A comparative study of data-driven models for runoff, sediment, and nitrate forecasting

Effective prediction of qualitative and quantitative indicators for runoff is quite essential in water resources planning and management. However, although several data-driven and model-driven forecasting approaches have been employed in the literature for streamflow forecasting, to our knowledge, the literature lacks a comprehensive comparison of well-known data-driven and model-driven forecasting techniques for runoff evaluation in terms of quality and quantity. This study filled this knowledge gap by comparing the accuracy of runoff, sediment, and nitrate forecasting using four robust data-driven techniques: artificial neural network (ANN), long short-term memory (LSTM), wavelet artificial neural network (WANN), and wavelet long short-term memory (WLSTM) models. These comparisons were performed in two main tiers: (1) Comparing the machine learning algorithms' results with the model-driven approach; In order to simulate the runoff, sediment, and nitrate loads, the Soil and Water Assessment Tool (SWAT) model was employed, and (2) Comparing the machine learning algorithms with each other; The wavelet function was utilized in the ANN and LSTM algorithms.

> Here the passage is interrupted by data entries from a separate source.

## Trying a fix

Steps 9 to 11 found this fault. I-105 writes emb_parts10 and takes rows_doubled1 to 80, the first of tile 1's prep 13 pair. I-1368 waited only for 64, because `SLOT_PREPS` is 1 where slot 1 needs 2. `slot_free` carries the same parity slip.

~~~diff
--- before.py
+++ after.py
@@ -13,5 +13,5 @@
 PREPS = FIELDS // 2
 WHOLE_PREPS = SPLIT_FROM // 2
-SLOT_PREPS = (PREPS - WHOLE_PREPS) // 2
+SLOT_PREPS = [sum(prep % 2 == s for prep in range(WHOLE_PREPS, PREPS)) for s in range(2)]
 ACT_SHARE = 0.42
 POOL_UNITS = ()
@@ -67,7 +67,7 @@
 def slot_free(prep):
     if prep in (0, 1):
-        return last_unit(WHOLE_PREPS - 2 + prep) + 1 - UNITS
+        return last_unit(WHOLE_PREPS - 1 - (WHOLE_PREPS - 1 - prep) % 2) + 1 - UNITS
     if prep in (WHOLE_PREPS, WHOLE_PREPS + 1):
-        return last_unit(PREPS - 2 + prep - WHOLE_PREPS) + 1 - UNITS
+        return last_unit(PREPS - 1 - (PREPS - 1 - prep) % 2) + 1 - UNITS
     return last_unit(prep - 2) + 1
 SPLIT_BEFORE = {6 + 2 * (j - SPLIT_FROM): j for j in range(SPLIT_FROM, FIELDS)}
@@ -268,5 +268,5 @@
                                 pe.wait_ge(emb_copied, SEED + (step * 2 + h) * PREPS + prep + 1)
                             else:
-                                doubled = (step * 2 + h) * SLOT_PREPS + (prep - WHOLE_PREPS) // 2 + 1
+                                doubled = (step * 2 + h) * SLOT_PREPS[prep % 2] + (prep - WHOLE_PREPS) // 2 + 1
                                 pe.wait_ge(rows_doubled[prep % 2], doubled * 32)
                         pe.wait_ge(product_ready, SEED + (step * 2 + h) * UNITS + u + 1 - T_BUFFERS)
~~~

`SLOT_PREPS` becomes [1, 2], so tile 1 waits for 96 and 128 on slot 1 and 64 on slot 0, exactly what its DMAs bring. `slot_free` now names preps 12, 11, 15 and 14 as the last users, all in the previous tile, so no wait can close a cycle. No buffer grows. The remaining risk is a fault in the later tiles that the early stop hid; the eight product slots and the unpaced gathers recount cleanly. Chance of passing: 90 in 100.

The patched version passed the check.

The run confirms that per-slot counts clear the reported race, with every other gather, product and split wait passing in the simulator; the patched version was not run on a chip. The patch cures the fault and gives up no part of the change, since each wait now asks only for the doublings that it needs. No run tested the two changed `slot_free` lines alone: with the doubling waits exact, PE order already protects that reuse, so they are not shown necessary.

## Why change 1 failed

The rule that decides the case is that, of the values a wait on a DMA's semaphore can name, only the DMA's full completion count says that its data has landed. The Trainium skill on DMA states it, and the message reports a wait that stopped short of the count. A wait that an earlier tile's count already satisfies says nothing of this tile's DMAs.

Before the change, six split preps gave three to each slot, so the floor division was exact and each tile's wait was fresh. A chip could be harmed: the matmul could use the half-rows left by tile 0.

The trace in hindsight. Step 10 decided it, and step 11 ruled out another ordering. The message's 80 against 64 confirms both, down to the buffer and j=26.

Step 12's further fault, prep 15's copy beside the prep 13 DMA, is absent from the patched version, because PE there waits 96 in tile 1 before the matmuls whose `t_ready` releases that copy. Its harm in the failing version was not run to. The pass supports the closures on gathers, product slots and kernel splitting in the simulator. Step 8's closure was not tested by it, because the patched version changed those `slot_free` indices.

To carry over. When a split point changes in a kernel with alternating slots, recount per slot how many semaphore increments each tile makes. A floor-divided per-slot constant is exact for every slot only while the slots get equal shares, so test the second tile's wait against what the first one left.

These comparisons were assessed based on the substantial statistical indices of coefficient of determination (R-Squared), Nash-Sutcliff efficiency coefficient (NSE), mean absolute error (MAE), and root mean square error (RMSE). Finally, to prove the applicability and efficiency of the proposed novel framework, it was successfully applied to Eagle Creek Watershed (ECW), Indiana, U.S. Results demonstrated that the data-driven algorithms significantly outperformed the model-driven models for both the calibration/training and validation/testing phases. Furthermore, it was found that the coupled ANN and LSTM models with wavelet function led to more accurate results than those without this function.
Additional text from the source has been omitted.